Last February I flipped for a flowering Carolina jessamine, Gelsemium sempervirens, draped over a wrought-iron and brick wall at the historic Beauregard-Keyes House in the French Quarter.

The house has a formal walled garden, which replicates the original 1865 plan. Kudos to the Garden Study Club of New Orleans, a member of the Garden Club of America, for replanting and maintaining it.

Carolina jessamine is a twining woody evergreen (or, in colder areas, semi-evergreen) vine native to the southeastern United States (Zones 7 to 10), where it blooms on old wood in winter or spring. I saw it growing in full sun, where flowering is best, but it also tolerates some shade.
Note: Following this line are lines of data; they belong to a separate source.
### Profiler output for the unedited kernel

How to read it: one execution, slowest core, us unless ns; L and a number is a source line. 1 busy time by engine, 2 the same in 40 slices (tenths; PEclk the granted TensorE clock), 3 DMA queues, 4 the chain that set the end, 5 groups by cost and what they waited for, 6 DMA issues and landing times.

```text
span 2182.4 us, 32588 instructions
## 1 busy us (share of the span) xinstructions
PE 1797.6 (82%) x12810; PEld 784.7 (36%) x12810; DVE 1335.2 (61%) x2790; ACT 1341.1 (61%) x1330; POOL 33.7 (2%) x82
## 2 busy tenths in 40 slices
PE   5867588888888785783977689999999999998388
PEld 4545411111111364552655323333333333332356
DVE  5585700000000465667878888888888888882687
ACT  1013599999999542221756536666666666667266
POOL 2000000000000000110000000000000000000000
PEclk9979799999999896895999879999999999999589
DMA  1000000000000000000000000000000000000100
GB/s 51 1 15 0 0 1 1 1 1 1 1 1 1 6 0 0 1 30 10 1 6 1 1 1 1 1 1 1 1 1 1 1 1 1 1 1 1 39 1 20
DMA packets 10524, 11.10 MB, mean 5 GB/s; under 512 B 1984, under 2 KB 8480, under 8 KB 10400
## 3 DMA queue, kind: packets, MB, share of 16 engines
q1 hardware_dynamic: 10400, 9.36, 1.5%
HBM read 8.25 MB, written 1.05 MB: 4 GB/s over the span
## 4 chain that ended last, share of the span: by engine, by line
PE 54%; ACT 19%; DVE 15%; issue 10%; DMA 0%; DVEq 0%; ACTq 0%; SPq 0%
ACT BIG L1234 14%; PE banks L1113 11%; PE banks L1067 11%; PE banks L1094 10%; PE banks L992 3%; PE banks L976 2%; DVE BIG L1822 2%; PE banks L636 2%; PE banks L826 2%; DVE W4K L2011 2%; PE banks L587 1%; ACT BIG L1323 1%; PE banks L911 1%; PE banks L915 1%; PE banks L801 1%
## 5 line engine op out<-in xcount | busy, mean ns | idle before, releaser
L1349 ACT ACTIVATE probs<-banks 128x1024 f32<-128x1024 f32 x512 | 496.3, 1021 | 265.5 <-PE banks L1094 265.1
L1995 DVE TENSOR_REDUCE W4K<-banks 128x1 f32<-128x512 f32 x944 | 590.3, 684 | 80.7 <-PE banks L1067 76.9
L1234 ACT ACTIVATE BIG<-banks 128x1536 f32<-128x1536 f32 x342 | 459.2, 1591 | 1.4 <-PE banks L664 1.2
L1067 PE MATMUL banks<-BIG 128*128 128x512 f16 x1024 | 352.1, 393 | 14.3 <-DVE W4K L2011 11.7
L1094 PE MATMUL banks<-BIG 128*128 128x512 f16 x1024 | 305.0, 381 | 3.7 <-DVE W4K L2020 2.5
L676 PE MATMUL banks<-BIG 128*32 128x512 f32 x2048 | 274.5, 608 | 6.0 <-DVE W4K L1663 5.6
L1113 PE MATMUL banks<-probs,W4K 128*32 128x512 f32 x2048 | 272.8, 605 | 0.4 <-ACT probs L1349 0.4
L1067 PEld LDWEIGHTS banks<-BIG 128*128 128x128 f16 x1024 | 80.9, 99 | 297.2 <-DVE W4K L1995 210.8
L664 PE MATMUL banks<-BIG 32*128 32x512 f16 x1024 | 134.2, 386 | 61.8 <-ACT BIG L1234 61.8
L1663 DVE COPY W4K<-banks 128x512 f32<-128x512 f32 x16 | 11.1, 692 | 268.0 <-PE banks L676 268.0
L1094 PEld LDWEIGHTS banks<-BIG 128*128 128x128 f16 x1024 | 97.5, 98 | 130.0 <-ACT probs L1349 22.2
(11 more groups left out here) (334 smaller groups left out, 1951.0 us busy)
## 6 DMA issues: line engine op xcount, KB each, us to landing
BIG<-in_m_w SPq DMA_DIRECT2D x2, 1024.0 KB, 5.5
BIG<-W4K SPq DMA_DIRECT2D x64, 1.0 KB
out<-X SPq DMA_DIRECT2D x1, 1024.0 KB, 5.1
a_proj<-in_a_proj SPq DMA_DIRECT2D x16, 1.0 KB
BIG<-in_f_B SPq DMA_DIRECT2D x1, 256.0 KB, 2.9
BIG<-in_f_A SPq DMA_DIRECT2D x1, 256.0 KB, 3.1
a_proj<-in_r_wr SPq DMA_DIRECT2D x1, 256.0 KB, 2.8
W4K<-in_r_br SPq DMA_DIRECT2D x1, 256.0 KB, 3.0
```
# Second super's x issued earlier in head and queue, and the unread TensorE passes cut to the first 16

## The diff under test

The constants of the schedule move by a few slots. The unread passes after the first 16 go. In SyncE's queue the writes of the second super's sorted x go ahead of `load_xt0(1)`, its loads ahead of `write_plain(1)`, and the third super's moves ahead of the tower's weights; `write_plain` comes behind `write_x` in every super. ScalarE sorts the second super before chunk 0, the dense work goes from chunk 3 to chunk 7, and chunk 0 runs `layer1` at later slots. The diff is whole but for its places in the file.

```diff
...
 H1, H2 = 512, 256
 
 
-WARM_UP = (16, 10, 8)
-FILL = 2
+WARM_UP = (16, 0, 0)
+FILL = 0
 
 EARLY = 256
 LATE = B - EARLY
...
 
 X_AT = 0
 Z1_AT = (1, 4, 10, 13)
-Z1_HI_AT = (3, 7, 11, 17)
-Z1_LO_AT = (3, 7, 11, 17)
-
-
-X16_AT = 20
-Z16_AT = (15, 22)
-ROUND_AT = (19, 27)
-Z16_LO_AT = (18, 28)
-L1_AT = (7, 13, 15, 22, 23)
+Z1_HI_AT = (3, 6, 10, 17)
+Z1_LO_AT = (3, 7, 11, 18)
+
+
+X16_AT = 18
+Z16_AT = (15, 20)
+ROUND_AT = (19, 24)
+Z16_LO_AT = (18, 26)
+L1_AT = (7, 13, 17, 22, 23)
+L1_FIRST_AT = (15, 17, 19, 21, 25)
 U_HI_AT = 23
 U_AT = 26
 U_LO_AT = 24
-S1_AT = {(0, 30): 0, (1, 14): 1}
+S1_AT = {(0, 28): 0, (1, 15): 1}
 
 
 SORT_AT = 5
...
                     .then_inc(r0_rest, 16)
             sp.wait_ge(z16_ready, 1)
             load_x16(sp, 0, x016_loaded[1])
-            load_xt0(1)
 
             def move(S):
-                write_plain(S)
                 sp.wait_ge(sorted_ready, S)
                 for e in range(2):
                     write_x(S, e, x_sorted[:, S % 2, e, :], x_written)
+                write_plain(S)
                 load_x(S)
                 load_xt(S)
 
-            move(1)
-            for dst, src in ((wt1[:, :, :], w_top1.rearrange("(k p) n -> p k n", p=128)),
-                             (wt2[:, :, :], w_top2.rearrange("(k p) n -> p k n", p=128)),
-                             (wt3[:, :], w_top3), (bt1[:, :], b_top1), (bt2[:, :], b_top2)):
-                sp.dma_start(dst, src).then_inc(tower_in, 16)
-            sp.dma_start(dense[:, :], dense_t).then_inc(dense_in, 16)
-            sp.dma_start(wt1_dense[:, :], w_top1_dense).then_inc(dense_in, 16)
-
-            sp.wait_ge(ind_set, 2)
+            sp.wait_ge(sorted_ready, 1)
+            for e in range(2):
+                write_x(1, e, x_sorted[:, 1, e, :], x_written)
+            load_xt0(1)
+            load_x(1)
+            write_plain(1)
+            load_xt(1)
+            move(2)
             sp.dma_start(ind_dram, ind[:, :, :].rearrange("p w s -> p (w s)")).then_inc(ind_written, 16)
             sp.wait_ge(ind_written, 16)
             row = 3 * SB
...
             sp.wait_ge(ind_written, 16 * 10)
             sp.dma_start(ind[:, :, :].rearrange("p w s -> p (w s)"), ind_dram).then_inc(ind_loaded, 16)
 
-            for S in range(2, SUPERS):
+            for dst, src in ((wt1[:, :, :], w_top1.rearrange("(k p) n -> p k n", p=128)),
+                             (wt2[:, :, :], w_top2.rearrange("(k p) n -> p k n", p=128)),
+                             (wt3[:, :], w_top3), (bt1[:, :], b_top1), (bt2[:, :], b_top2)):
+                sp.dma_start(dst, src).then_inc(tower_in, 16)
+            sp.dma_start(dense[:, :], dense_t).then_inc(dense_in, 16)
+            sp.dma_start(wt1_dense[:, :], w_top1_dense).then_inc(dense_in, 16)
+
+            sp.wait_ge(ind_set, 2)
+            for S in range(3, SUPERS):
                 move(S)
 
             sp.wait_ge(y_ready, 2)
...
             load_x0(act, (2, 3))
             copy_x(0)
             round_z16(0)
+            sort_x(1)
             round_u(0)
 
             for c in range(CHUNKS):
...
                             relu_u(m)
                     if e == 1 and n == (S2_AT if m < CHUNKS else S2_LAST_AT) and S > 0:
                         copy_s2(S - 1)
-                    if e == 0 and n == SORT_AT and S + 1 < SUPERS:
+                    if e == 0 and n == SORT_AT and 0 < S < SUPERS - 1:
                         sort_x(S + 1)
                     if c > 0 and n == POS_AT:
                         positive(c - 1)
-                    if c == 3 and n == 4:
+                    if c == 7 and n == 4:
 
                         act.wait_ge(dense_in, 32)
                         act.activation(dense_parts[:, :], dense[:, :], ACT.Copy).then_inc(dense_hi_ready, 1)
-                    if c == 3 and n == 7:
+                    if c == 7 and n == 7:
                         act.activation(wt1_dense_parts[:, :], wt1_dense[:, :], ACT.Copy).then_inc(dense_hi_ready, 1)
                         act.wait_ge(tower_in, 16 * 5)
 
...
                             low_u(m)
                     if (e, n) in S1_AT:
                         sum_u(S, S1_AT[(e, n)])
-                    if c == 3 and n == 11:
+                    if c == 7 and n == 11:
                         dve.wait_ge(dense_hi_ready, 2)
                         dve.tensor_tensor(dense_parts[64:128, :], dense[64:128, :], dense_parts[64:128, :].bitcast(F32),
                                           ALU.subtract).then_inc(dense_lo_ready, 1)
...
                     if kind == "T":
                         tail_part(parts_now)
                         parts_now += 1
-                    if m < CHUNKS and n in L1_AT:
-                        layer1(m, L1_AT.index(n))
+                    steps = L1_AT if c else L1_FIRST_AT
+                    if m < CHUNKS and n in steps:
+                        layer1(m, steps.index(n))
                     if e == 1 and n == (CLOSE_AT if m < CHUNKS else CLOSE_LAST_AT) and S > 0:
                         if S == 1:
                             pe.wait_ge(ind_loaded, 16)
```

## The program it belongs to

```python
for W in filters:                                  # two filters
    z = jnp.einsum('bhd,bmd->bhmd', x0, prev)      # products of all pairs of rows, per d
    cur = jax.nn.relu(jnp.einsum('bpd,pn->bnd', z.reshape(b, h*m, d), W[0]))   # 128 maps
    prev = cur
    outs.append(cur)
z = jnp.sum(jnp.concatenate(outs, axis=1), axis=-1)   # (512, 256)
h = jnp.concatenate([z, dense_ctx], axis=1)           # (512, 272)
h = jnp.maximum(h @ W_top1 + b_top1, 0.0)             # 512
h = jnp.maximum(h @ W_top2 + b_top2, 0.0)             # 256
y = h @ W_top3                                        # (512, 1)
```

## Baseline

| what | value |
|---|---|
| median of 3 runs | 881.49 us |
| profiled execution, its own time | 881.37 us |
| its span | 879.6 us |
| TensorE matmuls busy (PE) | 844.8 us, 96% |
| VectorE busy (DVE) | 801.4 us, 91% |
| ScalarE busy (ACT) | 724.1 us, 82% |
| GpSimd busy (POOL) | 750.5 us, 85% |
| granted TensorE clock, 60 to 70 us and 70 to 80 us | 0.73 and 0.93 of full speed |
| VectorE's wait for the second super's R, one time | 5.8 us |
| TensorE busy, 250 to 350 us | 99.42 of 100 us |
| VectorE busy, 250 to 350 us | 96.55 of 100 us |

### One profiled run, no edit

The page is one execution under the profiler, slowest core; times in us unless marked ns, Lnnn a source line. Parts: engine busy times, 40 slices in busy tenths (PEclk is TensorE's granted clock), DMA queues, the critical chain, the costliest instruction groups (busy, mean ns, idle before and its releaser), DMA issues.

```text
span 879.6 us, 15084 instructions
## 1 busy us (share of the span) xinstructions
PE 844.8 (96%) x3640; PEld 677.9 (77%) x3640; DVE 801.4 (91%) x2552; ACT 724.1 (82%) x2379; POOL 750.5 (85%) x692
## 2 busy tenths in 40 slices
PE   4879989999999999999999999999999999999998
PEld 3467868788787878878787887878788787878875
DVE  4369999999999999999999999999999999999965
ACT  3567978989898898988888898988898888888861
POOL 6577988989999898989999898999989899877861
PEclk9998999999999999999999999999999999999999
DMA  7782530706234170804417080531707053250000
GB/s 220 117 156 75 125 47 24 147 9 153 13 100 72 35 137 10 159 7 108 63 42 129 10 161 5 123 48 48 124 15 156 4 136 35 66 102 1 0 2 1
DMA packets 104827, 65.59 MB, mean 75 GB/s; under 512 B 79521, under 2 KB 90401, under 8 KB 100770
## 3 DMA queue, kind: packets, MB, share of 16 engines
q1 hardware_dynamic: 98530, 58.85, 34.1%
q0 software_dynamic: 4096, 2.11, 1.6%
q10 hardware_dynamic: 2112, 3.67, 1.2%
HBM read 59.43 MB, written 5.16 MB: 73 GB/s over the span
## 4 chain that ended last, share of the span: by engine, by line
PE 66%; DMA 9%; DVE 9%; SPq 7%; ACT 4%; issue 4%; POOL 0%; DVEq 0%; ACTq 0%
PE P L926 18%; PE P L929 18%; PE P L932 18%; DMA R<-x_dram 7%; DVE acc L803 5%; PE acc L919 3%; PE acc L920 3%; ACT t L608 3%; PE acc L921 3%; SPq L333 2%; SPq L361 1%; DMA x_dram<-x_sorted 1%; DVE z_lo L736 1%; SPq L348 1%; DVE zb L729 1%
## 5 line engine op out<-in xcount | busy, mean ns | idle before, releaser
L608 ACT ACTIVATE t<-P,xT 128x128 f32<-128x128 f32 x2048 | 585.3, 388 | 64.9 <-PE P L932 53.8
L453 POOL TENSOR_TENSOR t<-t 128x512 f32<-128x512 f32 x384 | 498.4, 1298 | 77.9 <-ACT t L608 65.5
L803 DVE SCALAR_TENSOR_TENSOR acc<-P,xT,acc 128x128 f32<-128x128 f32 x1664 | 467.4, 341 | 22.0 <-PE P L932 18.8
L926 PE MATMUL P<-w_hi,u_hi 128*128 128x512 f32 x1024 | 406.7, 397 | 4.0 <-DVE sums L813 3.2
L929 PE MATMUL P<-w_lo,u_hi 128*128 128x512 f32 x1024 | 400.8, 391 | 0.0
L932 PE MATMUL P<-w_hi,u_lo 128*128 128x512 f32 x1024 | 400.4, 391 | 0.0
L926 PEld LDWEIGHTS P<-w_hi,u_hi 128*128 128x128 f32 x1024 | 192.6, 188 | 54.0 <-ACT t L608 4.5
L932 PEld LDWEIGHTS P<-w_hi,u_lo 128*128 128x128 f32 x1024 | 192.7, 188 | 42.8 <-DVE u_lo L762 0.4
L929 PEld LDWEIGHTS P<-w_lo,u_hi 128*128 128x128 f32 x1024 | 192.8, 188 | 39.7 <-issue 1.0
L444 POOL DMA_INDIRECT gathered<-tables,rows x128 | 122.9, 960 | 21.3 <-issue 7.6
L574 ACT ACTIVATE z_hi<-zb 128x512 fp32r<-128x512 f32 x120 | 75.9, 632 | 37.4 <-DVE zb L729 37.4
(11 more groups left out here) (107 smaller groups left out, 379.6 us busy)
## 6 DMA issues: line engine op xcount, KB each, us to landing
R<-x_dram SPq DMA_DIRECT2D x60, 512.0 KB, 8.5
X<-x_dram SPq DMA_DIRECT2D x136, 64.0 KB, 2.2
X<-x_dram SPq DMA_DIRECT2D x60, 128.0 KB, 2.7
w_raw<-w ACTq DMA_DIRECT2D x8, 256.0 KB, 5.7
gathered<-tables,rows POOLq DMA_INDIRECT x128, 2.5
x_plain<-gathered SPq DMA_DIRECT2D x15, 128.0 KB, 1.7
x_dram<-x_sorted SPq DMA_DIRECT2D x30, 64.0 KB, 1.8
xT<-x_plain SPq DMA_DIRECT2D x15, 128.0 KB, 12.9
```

In addition to cloaking walls, it can cover arbors, climb trees, or scramble along the ground, depending upon how you train it. In conditions it likes, it grows briskly, up to 15 feet a year.

I like the slight winter purpling of some of the dark evergreen leaves; it makes the bright yellow flowers pop even more. Best of all, the fragrant 1.5-inch trumpets attract butterflies and hummingbirds.

Maintenance is a breeze. Train to tree or trellis by fastening canes loosely with stretchy vinyl landscape tape. For maximum bloom, wait until flowers fade to snip off wayward shoots.